Segment Start: RECORDS SUPPLIED

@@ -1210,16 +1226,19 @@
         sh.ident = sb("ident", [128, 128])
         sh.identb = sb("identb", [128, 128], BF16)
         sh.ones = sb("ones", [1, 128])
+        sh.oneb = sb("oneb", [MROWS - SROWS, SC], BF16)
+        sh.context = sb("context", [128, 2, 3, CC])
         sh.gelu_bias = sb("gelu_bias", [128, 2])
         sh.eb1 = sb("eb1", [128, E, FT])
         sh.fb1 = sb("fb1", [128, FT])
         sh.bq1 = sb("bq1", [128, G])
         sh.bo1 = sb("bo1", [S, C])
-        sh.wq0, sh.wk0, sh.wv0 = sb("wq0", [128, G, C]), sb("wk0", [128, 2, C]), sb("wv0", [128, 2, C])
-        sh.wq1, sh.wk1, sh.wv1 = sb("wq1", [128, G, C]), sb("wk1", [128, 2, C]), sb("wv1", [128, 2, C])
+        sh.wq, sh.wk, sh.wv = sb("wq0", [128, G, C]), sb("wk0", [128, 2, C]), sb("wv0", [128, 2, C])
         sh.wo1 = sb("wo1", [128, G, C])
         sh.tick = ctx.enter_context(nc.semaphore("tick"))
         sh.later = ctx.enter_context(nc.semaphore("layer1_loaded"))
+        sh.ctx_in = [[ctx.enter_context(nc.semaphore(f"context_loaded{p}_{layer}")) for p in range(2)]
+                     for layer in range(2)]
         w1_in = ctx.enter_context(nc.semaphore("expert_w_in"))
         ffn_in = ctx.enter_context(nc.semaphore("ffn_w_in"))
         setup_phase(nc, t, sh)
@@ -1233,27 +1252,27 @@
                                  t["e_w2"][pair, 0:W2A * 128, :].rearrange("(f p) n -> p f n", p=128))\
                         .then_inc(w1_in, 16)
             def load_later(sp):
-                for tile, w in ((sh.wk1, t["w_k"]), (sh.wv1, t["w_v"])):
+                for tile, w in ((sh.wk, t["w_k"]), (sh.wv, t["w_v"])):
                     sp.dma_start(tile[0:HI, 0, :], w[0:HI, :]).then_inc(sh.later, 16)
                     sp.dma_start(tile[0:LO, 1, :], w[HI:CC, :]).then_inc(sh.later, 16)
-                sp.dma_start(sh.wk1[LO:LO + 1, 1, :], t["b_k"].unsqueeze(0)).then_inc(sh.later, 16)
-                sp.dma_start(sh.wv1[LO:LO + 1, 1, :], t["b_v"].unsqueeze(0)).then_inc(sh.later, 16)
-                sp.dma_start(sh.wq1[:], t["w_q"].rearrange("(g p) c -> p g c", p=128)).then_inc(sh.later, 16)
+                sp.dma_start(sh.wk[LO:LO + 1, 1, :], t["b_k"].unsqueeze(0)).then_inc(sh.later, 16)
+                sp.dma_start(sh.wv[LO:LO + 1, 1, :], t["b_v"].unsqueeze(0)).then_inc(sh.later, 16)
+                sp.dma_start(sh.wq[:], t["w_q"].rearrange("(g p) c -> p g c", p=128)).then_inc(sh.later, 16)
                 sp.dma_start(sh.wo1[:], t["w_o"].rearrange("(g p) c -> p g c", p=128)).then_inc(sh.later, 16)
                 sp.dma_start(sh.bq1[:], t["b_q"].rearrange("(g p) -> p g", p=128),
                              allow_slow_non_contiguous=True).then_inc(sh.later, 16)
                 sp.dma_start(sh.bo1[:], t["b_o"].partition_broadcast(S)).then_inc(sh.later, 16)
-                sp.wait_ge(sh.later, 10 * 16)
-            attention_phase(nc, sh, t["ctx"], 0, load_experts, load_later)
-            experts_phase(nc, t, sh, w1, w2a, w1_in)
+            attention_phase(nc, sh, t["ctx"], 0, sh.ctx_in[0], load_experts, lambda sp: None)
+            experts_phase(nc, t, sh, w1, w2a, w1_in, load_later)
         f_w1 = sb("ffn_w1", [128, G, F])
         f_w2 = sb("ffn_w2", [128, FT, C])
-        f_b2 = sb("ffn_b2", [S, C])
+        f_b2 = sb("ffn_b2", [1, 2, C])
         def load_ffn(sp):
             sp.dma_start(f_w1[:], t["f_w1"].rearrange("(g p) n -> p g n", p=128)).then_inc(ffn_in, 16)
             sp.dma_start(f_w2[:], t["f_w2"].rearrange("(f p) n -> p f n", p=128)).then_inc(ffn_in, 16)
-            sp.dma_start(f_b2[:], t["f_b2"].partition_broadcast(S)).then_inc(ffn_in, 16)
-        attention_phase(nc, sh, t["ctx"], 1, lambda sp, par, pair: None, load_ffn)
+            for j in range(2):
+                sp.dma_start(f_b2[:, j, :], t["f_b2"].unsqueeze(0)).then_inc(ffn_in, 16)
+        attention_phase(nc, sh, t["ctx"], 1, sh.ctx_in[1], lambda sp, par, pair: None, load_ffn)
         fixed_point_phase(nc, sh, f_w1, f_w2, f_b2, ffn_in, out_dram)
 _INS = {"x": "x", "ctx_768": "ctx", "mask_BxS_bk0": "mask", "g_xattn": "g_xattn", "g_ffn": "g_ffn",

Segment End: RECORDS SUPPLIED

What's wanted here is every record, retyped exactly as shown above.

(RESULT FOR THIS TASK):
@@ -1210,16 +1226,19 @@
         sh.ident = sb("ident", [128, 128])
         sh.identb = sb("identb", [128, 128], BF16)
         sh.ones = sb("ones", [1, 128])
+        sh.oneb = sb("oneb", [MROWS - SROWS, SC], BF16)
+        sh.context = sb("context", [128, 2, 3, CC])
         sh.gelu_bias = sb("gelu_bias", [128, 2])
         sh.eb1 = sb("eb1", [128, E, FT])
         sh.fb1 = sb("fb1", [128, FT])
         sh.bq1 = sb("bq1", [128, G])
         sh.bo1 = sb("bo1", [S, C])
-        sh.wq0, sh.wk0, sh.wv0 = sb("wq0", [128, G, C]), sb("wk0", [128, 2, C]), sb("wv0", [128, 2, C])
-        sh.wq1, sh.wk1, sh.wv1 = sb("wq1", [128, G, C]), sb("wk1", [128, 2, C]), sb("wv1", [128, 2, C])
+        sh.wq, sh.wk, sh.wv = sb("wq0", [128, G, C]), sb("wk0", [128, 2, C]), sb("wv0", [128, 2, C])
         sh.wo1 = sb("wo1", [128, G, C])
         sh.tick = ctx.enter_context(nc.semaphore("tick"))
         sh.later = ctx.enter_context(nc.semaphore("layer1_loaded"))
+        sh.ctx_in = [[ctx.enter_context(nc.semaphore(f"context_loaded{p}_{layer}")) for p in range(2)]
+                     for layer in range(2)]
         w1_in = ctx.enter_context(nc.semaphore("expert_w_in"))
         ffn_in = ctx.enter_context(nc.semaphore("ffn_w_in"))
         setup_phase(nc, t, sh)
@@ -1233,27 +1252,27 @@
                                  t["e_w2"][pair, 0:W2A * 128, :].rearrange("(f p) n -> p f n", p=128))\
                         .then_inc(w1_in, 16)
             def load_later(sp):
-                for tile, w in ((sh.wk1, t["w_k"]), (sh.wv1, t["w_v"])):
+                for tile, w in ((sh.wk, t["w_k"]), (sh.wv, t["w_v"])):
                     sp.dma_start(tile[0:HI, 0, :], w[0:HI, :]).then_inc(sh.later, 16)
                     sp.dma_start(tile[0:LO, 1, :], w[HI:CC, :]).then_inc(sh.later, 16)
-                sp.dma_start(sh.wk1[LO:LO + 1, 1, :], t["b_k"].unsqueeze(0)).then_inc(sh.later, 16)
-                sp.dma_start(sh.wv1[LO:LO + 1, 1, :], t["b_v"].unsqueeze(0)).then_inc(sh.later, 16)
-                sp.dma_start(sh.wq1[:], t["w_q"].rearrange("(g p) c -> p g c", p=128)).then_inc(sh.later, 16)
+                sp.dma_start(sh.wk[LO:LO + 1, 1, :], t["b_k"].unsqueeze(0)).then_inc(sh.later, 16)
+                sp.dma_start(sh.wv[LO:LO + 1, 1, :], t["b_v"].unsqueeze(0)).then_inc(sh.later, 16)
+                sp.dma_start(sh.wq[:], t["w_q"].rearrange("(g p) c -> p g c", p=128)).then_inc(sh.later, 16)
                 sp.dma_start(sh.wo1[:], t["w_o"].rearrange("(g p) c -> p g c", p=128)).then_inc(sh.later, 16)
                 sp.dma_start(sh.bq1[:], t["b_q"].rearrange("(g p) -> p g", p=128),
                              allow_slow_non_contiguous=True).then_inc(sh.later, 16)
                 sp.dma_start(sh.bo1[:], t["b_o"].partition_broadcast(S)).then_inc(sh.later, 16)
-                sp.wait_ge(sh.later, 10 * 16)
-            attention_phase(nc, sh, t["ctx"], 0, load_experts, load_later)
-            experts_phase(nc, t, sh, w1, w2a, w1_in)
+            attention_phase(nc, sh, t["ctx"], 0, sh.ctx_in[0], load_experts, lambda sp: None)
+            experts_phase(nc, t, sh, w1, w2a, w1_in, load_later)
         f_w1 = sb("ffn_w1", [128, G, F])
         f_w2 = sb("ffn_w2", [128, FT, C])
-        f_b2 = sb("ffn_b2", [S, C])
+        f_b2 = sb("ffn_b2", [1, 2, C])
         def load_ffn(sp):
             sp.dma_start(f_w1[:], t["f_w1"].rearrange("(g p) n -> p g n", p=128)).then_inc(ffn_in, 16)
             sp.dma_start(f_w2[:], t["f_w2"].rearrange("(f p) n -> p f n", p=128)).then_inc(ffn_in, 16)
-            sp.dma_start(f_b2[:], t["f_b2"].partition_broadcast(S)).then_inc(ffn_in, 16)
-        attention_phase(nc, sh, t["ctx"], 1, lambda sp, par, pair: None, load_ffn)
+            for j in range(2):
+                sp.dma_start(f_b2[:, j, :], t["f_b2"].unsqueeze(0)).then_inc(ffn_in, 16)
+        attention_phase(nc, sh, t["ctx"], 1, sh.ctx_in[1], lambda sp, par, pair: None, load_ffn)
         fixed_point_phase(nc, sh, f_w1, f_w2, f_b2, ffn_in, out_dram)
 _INS = {"x": "x", "ctx_768": "ctx", "mask_BxS_bk0": "mask", "g_xattn": "g_xattn", "g_ffn": "g_ffn",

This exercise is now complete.